Следующая схватка была очень болезненной, и она начала тужиться, сжимая зубы и не давая вырваться из горла крику, который вышел сдавленным скулением. Уши Киёнари прижались к голове, снежный барс тревожно мерила шагами землю позади Тобирамы, чьи глаза были опущены вниз и сосредоточенно смотрели на его собственные запястья.

Кита продолжила тужиться. Ей было так больно

— Я вижу головку, — спокойно сказал Тобирама. Кину подвинулась ближе, наполненная болезненным любопытством теперь, когда от нее не ожидали что-то делать.

Кита стала тужиться настолько сильно, насколько могла, со следующей схваткой и снова со следующей — внезапно боль стихла в разы, и на руках Тобирамы оказался мокрый извивающийся новорожденный.

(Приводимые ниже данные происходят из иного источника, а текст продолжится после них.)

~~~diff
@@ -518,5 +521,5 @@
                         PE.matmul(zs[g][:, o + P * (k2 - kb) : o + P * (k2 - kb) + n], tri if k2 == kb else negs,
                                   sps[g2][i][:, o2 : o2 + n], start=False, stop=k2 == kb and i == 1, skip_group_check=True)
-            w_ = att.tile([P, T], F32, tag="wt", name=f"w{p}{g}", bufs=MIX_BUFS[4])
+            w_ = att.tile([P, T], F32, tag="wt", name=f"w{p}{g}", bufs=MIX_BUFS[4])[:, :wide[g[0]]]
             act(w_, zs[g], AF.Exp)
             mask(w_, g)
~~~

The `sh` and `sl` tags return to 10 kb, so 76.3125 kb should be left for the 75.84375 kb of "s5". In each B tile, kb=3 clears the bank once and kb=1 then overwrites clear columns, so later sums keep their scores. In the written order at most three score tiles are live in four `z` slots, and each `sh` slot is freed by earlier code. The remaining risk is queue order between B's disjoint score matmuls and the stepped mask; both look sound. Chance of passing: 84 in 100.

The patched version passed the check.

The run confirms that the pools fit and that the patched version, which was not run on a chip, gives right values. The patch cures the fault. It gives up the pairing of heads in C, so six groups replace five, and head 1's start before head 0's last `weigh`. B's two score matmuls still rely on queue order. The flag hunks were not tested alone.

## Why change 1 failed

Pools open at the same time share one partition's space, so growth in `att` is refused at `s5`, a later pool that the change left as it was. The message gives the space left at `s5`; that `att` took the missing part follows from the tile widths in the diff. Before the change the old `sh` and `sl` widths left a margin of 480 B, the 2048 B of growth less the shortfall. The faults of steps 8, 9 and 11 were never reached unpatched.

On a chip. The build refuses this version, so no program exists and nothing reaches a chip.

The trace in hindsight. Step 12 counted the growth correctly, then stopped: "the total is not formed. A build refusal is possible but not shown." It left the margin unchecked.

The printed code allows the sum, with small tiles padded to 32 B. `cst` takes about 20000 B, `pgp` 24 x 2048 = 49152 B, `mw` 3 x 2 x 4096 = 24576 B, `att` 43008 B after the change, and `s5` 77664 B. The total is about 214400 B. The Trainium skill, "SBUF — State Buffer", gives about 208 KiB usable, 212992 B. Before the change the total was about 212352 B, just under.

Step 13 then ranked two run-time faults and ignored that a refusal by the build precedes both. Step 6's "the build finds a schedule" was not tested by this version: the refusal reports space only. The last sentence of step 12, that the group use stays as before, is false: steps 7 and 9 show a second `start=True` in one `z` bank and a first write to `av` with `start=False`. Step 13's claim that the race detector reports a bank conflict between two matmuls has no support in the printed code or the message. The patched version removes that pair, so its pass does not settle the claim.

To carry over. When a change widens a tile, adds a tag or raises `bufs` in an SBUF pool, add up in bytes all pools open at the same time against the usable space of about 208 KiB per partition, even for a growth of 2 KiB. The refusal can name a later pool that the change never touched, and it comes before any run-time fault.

Кита почувствовала, как ее шаринган зажегся от восхищения и любви (у нее родился еще один ребенок), а затем она услышала возмущенное младенческое хныканье.

— Да, на улице холодно, не так ли? — выдохнула она. Тобирама мгновенно потянулся одной рукой, чтобы сорвать с себя меховой воротник, который он обернул вокруг малыша (мальчика), оставив пуповину висеть. Судя по тому, как завязки и петли совпадали друг с другом, было вполне возможно что воротник был предназначен для превращения в импровизированную зимнюю пеленку. Кита задумалась, откуда он его получил. Или, может быть, он был предназначен, чтобы также выполнять роль капюшона?

Новорожденный снова заскулил, но тише. Кита потянулась дрожащими руками и слабо дернула за воротник своего нижнего кимоно, чтобы суметь приложить малыша (еще одного сына, у нее родился мальчик) к груди, где было тепло и он мог пить молоко, если захочет. Он был таким маленьким, заметно меньше, чем все остальные ее малыши, даже завернутый в мех (он родился на две недели раньше срока, и ей надо будет быть очень внимательной), и Тобирама позволил ей потянуть его руки вперед, чтобы он мог положить завернутого новорожденного ей в одежду.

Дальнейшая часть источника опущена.